In 1993, Reggio was invited to develop a new school of exploration and production in the arts, technology, and mass media being founded by the Benetton company. Called Fabrica – Future, Presente, it opened in May 1995, in Treviso, Italy, just outside Venice. While serving as the initial director of the school through 1995, Reggio co-authored the 7-minute film Evidence which provides another point of view to observe the subtle but profound effects of modern living on children.

Naqoyqatsi, the final film of the QATSI trilogy, chronicles the most significant event of the last five thousand years: the transition from the natural milieu, old nature, to the “new” nature, the technological milieu…

Godfrey Reggio is a frequent lecturer on philosophy, technology, and film. He resides in Santa Fe, New Mexico.

 

Visitors Film Trailer:

Remember – no actors, no acting, no plot, no script, no dialogue…

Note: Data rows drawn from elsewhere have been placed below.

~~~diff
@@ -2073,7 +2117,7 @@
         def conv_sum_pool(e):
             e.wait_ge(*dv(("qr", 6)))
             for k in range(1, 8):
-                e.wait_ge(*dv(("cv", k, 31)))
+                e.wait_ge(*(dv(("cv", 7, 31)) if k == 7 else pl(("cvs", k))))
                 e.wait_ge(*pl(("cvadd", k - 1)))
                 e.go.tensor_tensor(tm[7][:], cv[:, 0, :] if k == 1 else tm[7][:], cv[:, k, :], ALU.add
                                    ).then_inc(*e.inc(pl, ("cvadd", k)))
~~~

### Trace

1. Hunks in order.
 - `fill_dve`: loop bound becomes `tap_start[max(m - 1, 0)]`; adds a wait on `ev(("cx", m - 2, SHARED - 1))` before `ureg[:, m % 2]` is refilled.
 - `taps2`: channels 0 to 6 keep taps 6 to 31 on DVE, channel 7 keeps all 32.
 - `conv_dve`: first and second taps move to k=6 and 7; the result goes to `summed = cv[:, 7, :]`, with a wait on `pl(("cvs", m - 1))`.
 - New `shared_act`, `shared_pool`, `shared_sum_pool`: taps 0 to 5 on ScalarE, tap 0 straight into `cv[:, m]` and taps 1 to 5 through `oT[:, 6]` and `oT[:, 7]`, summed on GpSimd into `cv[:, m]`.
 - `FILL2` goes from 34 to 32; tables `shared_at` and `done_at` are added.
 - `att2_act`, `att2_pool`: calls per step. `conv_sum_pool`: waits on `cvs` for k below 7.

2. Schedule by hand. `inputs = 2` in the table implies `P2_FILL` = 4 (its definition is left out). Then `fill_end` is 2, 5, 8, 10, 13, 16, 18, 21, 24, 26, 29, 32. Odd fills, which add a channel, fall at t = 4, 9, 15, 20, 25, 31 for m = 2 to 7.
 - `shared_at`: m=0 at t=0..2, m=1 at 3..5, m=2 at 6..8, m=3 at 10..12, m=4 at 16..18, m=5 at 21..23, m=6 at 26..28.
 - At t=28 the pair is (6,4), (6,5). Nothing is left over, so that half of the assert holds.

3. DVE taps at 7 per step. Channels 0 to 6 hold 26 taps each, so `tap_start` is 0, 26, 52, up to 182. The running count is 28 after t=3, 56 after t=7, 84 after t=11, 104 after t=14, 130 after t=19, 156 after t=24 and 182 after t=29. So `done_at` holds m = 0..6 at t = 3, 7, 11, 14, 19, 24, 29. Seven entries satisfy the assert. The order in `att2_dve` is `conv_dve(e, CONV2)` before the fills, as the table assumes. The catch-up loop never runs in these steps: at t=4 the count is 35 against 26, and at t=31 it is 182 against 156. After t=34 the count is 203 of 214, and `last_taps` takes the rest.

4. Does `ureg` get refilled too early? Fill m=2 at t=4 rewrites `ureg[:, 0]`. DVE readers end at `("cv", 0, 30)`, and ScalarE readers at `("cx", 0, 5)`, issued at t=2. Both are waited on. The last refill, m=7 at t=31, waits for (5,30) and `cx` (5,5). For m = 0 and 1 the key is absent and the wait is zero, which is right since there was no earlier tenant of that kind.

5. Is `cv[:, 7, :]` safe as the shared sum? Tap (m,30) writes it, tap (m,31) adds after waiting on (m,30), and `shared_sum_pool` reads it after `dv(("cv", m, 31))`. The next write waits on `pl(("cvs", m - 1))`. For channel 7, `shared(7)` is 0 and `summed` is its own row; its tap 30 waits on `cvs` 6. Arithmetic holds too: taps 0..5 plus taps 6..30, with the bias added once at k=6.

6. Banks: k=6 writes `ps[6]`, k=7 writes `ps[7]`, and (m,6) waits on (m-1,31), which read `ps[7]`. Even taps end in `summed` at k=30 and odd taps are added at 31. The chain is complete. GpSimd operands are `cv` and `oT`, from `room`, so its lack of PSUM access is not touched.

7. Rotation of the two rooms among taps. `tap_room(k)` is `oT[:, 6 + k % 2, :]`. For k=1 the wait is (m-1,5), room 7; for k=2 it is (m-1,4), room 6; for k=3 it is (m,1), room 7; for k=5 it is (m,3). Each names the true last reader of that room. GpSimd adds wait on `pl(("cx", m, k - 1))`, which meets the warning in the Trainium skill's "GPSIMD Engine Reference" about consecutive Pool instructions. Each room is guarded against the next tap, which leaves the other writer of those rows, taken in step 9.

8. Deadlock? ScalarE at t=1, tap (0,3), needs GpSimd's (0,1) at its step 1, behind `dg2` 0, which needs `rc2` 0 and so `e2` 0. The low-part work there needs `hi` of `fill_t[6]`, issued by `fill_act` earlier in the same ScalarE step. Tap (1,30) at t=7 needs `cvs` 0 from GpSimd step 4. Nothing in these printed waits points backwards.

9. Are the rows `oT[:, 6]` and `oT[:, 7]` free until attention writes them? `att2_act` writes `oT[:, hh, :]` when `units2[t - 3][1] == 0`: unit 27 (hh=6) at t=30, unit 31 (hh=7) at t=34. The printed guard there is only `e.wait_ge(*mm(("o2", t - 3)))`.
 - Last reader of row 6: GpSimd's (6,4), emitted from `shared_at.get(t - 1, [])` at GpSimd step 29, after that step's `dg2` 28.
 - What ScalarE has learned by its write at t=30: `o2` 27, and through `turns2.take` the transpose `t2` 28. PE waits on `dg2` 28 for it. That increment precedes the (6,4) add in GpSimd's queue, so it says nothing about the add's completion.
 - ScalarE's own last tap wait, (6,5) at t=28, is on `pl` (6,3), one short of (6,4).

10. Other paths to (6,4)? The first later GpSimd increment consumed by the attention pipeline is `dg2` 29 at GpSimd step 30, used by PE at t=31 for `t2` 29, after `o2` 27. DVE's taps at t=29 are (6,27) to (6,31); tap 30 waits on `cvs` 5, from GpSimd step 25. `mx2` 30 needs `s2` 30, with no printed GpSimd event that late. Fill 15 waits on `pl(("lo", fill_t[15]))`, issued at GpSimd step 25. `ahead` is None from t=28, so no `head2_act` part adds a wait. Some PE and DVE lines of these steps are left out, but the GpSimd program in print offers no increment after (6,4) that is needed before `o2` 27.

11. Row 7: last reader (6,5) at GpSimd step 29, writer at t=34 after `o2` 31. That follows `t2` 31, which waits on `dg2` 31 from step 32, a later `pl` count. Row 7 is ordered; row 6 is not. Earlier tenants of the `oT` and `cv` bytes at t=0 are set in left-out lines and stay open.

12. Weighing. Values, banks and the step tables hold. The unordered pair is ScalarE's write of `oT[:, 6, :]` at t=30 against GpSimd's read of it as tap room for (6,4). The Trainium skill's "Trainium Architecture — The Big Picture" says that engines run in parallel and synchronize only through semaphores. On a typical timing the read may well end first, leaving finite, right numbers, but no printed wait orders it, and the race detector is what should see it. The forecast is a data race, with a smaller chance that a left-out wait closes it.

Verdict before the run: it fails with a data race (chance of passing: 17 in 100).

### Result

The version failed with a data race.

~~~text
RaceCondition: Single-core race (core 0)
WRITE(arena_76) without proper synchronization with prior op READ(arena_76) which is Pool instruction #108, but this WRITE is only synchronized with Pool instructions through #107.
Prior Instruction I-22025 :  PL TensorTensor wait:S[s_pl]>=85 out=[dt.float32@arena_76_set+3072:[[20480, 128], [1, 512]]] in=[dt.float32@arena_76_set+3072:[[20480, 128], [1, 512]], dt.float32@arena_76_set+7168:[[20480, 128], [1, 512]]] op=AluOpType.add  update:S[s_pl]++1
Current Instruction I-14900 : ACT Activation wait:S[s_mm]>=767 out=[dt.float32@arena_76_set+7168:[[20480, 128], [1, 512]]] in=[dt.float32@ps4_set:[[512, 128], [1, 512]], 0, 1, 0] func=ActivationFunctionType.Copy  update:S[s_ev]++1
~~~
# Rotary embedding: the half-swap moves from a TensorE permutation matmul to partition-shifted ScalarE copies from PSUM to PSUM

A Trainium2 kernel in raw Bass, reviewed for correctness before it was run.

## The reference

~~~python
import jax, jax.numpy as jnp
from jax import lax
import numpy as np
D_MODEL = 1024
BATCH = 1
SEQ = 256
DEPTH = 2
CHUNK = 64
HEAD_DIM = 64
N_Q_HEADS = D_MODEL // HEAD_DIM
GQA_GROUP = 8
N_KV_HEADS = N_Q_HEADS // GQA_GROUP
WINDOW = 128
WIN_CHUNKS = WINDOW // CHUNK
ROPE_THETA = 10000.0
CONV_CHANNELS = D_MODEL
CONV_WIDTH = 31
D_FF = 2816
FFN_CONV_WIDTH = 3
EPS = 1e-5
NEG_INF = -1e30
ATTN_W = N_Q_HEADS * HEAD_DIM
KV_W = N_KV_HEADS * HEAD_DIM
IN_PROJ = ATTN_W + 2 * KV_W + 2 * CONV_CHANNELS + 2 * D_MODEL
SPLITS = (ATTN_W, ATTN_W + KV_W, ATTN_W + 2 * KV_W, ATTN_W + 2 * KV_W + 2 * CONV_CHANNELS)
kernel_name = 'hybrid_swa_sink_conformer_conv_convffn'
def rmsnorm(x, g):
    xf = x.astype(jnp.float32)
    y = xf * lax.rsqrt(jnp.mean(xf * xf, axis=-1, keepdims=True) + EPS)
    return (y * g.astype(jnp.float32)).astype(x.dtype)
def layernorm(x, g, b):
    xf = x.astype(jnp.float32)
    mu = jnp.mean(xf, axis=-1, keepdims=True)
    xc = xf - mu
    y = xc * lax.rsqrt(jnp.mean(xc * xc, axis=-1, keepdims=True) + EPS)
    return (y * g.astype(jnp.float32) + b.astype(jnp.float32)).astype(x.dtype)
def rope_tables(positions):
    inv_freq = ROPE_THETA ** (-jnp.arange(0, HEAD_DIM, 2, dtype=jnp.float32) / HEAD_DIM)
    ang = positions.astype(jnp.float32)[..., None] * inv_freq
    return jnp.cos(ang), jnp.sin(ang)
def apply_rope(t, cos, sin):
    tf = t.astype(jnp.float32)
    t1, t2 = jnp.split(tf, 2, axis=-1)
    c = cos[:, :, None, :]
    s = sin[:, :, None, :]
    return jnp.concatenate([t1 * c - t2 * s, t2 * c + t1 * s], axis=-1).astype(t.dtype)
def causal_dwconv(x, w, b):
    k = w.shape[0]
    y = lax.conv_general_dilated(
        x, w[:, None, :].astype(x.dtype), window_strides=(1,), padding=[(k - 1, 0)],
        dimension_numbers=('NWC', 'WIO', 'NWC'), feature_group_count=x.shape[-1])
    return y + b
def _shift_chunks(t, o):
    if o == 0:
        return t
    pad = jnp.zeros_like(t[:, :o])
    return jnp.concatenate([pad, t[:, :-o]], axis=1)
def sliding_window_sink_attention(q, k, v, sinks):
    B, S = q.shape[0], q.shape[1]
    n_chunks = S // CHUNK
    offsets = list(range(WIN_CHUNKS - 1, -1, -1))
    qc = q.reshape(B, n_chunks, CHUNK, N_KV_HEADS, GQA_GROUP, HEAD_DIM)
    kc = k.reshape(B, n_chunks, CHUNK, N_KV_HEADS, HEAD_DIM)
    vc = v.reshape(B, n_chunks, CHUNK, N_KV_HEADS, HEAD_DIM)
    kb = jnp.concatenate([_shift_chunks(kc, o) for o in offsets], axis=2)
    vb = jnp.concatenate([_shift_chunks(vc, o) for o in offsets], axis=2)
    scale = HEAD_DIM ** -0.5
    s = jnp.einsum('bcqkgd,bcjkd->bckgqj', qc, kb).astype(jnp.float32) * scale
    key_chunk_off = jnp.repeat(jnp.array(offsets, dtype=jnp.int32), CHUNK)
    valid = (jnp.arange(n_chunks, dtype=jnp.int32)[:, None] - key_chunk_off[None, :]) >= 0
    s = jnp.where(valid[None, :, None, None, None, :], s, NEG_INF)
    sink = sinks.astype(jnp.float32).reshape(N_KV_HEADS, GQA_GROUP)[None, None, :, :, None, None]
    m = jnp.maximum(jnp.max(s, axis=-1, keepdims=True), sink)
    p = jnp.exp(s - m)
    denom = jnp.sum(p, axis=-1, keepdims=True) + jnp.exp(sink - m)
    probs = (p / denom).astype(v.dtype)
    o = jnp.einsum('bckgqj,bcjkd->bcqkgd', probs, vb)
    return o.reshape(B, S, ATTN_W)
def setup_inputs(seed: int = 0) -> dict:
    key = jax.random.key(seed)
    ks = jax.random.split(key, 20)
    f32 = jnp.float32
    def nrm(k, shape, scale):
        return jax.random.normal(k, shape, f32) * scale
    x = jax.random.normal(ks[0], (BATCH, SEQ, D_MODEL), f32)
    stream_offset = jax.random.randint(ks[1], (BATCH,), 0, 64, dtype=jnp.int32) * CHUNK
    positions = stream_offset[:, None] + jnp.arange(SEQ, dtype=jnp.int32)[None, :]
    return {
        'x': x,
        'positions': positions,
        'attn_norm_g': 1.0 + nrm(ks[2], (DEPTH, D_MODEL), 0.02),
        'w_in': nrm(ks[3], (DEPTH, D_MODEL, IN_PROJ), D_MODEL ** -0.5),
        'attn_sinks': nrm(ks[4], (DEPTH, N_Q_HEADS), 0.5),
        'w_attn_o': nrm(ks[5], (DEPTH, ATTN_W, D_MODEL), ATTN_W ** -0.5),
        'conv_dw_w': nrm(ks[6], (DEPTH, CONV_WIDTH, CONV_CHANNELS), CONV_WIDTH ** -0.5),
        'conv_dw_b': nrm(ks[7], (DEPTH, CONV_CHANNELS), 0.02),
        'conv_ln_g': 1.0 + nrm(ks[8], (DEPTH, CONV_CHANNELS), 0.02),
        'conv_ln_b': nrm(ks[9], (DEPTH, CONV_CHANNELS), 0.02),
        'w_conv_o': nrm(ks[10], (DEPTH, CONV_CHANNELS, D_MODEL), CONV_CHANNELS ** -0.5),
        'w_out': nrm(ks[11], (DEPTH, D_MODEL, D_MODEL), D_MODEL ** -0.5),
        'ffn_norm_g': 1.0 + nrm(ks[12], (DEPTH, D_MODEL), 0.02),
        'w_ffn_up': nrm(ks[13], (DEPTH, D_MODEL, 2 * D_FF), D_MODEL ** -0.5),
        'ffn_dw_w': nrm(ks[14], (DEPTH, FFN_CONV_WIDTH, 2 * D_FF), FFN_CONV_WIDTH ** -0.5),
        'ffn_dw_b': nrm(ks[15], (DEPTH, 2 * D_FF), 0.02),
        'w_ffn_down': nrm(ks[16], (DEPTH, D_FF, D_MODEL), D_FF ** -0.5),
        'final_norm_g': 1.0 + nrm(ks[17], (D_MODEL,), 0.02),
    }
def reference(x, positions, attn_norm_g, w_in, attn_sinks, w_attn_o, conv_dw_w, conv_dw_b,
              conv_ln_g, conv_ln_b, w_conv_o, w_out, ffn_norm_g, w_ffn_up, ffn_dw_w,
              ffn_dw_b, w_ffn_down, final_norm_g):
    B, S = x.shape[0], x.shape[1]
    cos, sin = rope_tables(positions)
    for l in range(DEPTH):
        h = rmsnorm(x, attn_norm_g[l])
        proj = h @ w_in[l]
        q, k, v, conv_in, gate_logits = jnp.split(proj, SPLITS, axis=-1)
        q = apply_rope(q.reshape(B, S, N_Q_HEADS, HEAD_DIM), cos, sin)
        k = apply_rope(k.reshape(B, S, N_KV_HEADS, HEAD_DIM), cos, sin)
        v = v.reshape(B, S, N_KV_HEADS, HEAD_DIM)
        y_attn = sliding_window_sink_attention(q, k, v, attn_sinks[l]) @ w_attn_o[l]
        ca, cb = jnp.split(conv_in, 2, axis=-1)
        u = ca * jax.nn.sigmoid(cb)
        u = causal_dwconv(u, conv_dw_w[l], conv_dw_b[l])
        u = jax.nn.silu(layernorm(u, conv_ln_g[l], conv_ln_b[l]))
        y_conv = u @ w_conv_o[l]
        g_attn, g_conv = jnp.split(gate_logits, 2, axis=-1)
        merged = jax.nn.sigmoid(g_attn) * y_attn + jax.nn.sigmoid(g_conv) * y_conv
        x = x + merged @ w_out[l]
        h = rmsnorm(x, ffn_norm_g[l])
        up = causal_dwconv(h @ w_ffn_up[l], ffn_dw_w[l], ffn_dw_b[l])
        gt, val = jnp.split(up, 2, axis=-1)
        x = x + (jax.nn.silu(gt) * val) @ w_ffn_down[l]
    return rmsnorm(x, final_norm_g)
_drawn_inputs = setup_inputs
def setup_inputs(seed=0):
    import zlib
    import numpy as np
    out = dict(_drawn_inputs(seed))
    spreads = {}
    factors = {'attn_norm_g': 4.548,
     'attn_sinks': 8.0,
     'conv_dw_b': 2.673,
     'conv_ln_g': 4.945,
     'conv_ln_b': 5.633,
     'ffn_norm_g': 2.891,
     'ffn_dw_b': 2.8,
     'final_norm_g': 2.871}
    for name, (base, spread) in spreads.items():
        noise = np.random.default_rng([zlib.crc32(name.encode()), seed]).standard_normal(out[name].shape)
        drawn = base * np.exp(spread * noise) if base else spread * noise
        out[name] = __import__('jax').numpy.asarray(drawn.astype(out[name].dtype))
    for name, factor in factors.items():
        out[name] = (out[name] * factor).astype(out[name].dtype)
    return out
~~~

Thirty years after Koyaanisqatsi, Godfrey Reggio – with the support of Philip Glass and Jon Kane – once again leapfrogs over earth-bound filmmakers and creates another stunning, wordless portrait of modern life. Presented by Steven Soderbergh in Black and White digital 4K projection, Visitors reveals humanity’s trance-like relationship with technology, which, when commandeered by extreme emotional states, produces massive effects far beyond the human species. The film is visceral, offering the audience an experience beyond information about the moment in which we live. Comprised of only seventy-four shots, Visitors takes viewers on a journey to the moon and back to confront them with themselves.